Knee-deep in corporate cash and the river is just starting to rise this election year
Stunning Statistic of the Week:
Amount likely to be spent on issue ads this election season: $3 billion
Most groups don’t disclose funders of broadcast ads despite rules
It’s almost as if the folks at the Federal Election Commission have thrown up their hands and decided that policing the political spending by outside groups just isn’t worth the effort. Consider that in 2004, there was almost complete disclosure on who was paying for the issue ads flooding our airwaves. Today? Not so much. A new Public Citizen study shows that more than two-thirds of outside groups spending heavily on electioneering communications this year are not reporting who is bankrolling their ads – despite rules saying they should.

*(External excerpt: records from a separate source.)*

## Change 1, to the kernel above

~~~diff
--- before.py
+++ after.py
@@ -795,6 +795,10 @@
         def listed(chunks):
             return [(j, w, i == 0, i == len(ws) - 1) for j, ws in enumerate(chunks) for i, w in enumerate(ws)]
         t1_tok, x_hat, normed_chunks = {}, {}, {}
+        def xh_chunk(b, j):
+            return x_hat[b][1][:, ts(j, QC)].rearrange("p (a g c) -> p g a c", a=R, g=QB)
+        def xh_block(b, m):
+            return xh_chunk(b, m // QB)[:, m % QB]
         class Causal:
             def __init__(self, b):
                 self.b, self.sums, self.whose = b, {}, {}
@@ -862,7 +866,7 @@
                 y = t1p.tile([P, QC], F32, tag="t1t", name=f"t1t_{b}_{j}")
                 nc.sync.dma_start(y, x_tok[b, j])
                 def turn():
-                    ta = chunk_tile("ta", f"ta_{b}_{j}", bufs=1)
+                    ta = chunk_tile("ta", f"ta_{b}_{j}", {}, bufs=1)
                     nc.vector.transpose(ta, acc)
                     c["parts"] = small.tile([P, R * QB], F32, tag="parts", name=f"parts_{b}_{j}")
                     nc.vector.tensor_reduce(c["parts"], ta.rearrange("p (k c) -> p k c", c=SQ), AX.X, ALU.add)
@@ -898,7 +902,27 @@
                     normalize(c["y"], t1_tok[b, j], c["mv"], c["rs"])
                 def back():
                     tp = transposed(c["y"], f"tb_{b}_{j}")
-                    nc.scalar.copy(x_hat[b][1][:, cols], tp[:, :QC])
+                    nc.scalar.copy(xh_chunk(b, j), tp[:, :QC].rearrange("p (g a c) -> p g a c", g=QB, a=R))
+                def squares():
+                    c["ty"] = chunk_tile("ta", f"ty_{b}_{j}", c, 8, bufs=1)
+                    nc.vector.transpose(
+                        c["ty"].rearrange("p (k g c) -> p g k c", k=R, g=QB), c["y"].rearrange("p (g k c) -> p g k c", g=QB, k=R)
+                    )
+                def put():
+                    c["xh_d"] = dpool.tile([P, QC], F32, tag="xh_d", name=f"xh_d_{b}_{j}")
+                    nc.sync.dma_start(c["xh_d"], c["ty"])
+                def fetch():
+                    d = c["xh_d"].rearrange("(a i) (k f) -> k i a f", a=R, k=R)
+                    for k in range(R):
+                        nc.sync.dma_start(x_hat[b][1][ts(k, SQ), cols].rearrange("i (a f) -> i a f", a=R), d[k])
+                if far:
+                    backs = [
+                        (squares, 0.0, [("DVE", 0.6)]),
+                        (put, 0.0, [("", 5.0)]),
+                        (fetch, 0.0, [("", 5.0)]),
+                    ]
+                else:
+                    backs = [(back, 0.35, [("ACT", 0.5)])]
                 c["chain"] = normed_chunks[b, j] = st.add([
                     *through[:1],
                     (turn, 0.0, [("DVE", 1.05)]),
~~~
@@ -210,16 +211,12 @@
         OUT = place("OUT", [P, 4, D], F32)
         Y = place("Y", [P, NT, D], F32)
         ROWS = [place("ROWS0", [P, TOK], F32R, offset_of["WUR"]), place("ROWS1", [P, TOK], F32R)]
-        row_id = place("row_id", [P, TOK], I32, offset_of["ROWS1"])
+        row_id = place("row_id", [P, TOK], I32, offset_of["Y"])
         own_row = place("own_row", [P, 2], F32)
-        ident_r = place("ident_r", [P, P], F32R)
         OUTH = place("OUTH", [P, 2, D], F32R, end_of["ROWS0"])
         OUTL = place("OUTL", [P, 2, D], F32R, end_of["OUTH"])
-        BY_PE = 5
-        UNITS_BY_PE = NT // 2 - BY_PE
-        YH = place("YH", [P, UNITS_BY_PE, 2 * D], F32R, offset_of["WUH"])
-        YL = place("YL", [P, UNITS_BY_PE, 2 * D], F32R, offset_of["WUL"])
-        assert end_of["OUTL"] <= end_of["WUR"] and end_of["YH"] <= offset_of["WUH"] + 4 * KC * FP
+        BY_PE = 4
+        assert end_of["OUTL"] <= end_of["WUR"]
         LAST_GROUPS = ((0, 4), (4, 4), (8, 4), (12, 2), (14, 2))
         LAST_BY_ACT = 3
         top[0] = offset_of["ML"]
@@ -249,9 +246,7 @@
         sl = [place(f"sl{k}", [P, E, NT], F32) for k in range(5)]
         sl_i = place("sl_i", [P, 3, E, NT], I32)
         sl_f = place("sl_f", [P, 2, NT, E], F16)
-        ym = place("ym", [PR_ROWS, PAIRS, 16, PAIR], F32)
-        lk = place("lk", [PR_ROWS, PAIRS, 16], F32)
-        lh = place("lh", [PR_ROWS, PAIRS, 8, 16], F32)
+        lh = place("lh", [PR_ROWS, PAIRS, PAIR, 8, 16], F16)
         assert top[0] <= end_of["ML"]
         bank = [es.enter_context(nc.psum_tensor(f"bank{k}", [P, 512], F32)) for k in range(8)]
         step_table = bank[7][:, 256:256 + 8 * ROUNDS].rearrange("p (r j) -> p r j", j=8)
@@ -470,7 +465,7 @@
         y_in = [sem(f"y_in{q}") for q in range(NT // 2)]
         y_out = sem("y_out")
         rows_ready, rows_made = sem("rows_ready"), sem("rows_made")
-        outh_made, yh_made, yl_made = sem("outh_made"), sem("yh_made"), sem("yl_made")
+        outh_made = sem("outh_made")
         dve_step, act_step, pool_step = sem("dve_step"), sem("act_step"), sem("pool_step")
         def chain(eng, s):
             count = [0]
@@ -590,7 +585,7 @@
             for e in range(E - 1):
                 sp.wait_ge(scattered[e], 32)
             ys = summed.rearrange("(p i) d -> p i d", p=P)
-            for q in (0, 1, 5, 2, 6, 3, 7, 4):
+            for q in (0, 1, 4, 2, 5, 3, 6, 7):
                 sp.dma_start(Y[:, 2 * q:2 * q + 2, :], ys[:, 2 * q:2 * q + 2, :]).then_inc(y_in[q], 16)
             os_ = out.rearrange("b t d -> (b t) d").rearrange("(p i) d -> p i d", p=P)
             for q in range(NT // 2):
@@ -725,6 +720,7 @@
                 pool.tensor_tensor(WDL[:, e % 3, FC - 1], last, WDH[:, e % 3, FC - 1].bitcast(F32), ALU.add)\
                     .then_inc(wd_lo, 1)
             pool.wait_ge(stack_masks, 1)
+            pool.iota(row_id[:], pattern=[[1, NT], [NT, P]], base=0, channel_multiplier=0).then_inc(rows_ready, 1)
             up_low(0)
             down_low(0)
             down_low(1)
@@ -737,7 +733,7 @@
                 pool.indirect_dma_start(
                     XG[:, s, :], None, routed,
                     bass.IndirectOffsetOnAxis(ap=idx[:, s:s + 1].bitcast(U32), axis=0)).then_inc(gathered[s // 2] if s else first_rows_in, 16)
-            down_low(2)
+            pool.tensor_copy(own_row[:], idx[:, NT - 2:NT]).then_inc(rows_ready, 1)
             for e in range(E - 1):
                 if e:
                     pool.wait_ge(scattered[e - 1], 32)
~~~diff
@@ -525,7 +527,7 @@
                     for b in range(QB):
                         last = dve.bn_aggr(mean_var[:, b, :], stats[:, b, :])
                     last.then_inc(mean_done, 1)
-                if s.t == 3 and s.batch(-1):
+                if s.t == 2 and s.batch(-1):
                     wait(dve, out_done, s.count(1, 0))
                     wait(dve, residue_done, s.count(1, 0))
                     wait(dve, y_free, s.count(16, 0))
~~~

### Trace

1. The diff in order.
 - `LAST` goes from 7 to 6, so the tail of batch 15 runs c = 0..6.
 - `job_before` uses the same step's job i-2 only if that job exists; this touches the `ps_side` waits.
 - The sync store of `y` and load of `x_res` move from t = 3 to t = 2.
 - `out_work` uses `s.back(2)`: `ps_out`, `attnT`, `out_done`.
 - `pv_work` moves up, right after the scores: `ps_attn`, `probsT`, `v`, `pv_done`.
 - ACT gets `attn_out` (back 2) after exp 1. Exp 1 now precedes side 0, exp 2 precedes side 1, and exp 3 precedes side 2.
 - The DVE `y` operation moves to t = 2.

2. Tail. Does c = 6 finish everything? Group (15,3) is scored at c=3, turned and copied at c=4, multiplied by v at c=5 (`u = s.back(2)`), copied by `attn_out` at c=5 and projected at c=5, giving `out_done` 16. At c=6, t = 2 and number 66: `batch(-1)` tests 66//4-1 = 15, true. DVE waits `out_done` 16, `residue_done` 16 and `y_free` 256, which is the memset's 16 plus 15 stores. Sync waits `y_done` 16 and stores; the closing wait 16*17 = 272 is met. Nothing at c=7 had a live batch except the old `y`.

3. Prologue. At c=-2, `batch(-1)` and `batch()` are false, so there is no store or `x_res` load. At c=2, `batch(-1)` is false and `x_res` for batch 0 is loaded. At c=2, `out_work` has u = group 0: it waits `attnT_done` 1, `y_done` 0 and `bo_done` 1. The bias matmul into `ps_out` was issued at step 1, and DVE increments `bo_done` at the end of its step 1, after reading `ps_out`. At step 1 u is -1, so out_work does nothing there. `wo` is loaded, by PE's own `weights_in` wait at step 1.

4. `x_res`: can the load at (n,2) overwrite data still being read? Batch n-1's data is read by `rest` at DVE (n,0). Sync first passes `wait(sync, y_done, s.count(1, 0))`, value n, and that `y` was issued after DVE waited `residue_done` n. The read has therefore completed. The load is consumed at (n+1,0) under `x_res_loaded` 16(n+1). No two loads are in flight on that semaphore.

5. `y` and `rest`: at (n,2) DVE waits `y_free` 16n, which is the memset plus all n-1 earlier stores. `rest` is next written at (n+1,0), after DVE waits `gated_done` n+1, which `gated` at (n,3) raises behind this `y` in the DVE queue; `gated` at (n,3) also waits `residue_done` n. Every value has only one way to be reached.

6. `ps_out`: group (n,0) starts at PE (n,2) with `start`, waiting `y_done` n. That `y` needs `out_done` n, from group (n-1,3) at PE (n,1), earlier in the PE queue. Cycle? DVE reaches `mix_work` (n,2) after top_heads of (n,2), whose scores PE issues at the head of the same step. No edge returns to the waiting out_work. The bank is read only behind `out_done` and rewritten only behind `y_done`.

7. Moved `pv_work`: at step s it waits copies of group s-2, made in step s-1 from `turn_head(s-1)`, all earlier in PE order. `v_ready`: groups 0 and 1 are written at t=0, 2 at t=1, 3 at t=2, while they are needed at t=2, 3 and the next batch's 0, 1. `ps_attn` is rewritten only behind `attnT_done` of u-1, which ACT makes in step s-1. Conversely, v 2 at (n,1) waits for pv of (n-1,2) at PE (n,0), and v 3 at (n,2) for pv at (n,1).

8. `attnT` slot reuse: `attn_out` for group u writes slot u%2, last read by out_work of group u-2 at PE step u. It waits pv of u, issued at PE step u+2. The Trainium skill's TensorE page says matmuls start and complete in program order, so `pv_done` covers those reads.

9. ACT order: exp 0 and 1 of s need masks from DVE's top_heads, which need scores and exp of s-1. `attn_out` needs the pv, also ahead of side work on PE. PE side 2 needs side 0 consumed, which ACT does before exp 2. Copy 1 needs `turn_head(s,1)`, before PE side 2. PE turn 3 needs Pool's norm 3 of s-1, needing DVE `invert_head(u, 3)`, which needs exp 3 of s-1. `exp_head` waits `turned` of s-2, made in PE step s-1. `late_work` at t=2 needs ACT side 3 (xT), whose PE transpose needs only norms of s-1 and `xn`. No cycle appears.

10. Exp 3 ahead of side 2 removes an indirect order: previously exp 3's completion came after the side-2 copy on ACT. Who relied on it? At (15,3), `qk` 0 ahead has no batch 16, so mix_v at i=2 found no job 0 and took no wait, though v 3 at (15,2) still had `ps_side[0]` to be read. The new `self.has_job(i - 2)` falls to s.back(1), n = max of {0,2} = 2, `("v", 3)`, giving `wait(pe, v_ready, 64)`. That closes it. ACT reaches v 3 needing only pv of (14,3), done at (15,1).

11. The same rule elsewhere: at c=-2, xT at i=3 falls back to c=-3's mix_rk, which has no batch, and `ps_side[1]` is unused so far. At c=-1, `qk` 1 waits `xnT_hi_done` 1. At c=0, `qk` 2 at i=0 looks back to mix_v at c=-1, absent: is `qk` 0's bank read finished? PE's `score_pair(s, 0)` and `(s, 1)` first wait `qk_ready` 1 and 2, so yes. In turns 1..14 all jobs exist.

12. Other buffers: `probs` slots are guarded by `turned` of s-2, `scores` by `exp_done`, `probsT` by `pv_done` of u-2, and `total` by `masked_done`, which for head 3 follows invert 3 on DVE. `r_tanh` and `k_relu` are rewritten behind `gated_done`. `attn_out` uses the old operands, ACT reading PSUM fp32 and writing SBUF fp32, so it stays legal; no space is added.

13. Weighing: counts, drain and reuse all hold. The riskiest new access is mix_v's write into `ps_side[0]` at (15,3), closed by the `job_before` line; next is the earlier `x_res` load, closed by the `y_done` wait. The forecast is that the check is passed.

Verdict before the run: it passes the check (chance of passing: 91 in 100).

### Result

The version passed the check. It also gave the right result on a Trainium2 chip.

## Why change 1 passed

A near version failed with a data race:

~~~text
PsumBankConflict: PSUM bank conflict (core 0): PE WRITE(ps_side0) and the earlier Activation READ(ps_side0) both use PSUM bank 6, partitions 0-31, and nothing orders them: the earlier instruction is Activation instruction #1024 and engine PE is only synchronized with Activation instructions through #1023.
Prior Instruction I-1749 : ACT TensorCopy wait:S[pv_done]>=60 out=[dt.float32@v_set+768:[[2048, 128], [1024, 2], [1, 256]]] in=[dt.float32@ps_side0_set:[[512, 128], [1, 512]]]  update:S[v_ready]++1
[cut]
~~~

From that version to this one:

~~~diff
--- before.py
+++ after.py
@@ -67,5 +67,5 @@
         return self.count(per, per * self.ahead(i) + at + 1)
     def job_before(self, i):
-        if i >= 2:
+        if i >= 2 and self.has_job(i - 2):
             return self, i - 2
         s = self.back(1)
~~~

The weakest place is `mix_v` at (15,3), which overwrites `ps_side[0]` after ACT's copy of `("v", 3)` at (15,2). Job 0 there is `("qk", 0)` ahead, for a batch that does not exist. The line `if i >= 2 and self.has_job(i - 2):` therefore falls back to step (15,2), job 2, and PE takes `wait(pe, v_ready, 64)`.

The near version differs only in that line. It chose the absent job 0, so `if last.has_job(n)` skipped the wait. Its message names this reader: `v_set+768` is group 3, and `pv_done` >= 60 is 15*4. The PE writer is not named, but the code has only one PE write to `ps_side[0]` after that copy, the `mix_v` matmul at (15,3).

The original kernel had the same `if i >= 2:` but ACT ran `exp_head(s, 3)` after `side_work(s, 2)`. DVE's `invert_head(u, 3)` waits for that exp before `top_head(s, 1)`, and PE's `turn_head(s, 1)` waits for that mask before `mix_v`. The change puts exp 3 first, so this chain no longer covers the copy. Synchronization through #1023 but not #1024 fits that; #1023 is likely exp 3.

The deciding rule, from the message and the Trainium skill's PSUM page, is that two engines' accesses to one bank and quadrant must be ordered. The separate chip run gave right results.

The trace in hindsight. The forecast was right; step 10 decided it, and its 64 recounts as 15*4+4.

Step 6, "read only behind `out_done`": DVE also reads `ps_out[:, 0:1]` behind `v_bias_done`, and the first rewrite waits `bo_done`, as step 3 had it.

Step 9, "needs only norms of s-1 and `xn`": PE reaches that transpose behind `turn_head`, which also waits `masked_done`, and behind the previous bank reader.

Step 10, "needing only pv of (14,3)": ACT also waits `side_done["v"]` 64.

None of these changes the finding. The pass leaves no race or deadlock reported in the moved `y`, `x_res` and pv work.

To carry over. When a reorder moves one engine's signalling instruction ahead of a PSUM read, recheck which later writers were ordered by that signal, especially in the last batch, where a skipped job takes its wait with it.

California: The buying of a ballot initiative
The suspension of California’s landmark greenhouse gas law is up for a vote, prompting out-of-state oil companies and other wealthy corporate interests to pour money into the state. The billionaire, right-wing Koch brothers have spent $1 million to defeat the law, and energy companies have dropped a cool $7.9 million on it. If oil companies prevail, the law would not take effect in 2012 as scheduled but would be suspended until unemployment dropped. The law requires greenhouse gas emissions to be cut to 1990 levels by 2020.
Get ready for some interesting TV ads in Ohio
Ohio’s ban on corporate funding of broadcast ads is dead. As a settlement to a 2008 lawsuit filed by the anti-abortion group Ohio Right to Life, the state has agreed to void its ban on businesses funding broadcast ads that support specific candidates. The settlement tracks the U.S. Supreme Court’s decision in Citizens United v. Federal Election Commission, which allows corporations to spend unlimited amounts of money to influence elections.
Watch out Rove, you are being monitored
An assortment of groups has launched www.AmericanCrossroadsWatch.org to monitor and publicize any wrongdoing by Republican strategist Karl Rove and his new group, American Crossroads, which reportedly plans to spend more than $50 million to sway voters this year. The goal of AmericanCrossroadsWatch.org is to “stop Karl Rove from using dirty tricks and dirty money to manipulate the mid-term elections by buying candidates who will support Big Business and deregulation.” Those backing the new effort include Democrats.com, Justice Through Music and StoptheChamber.com. They already have filed complaints with the Federal Election Commission and Department of Justice, and are urging a boycott of companies supporting American Crossroads.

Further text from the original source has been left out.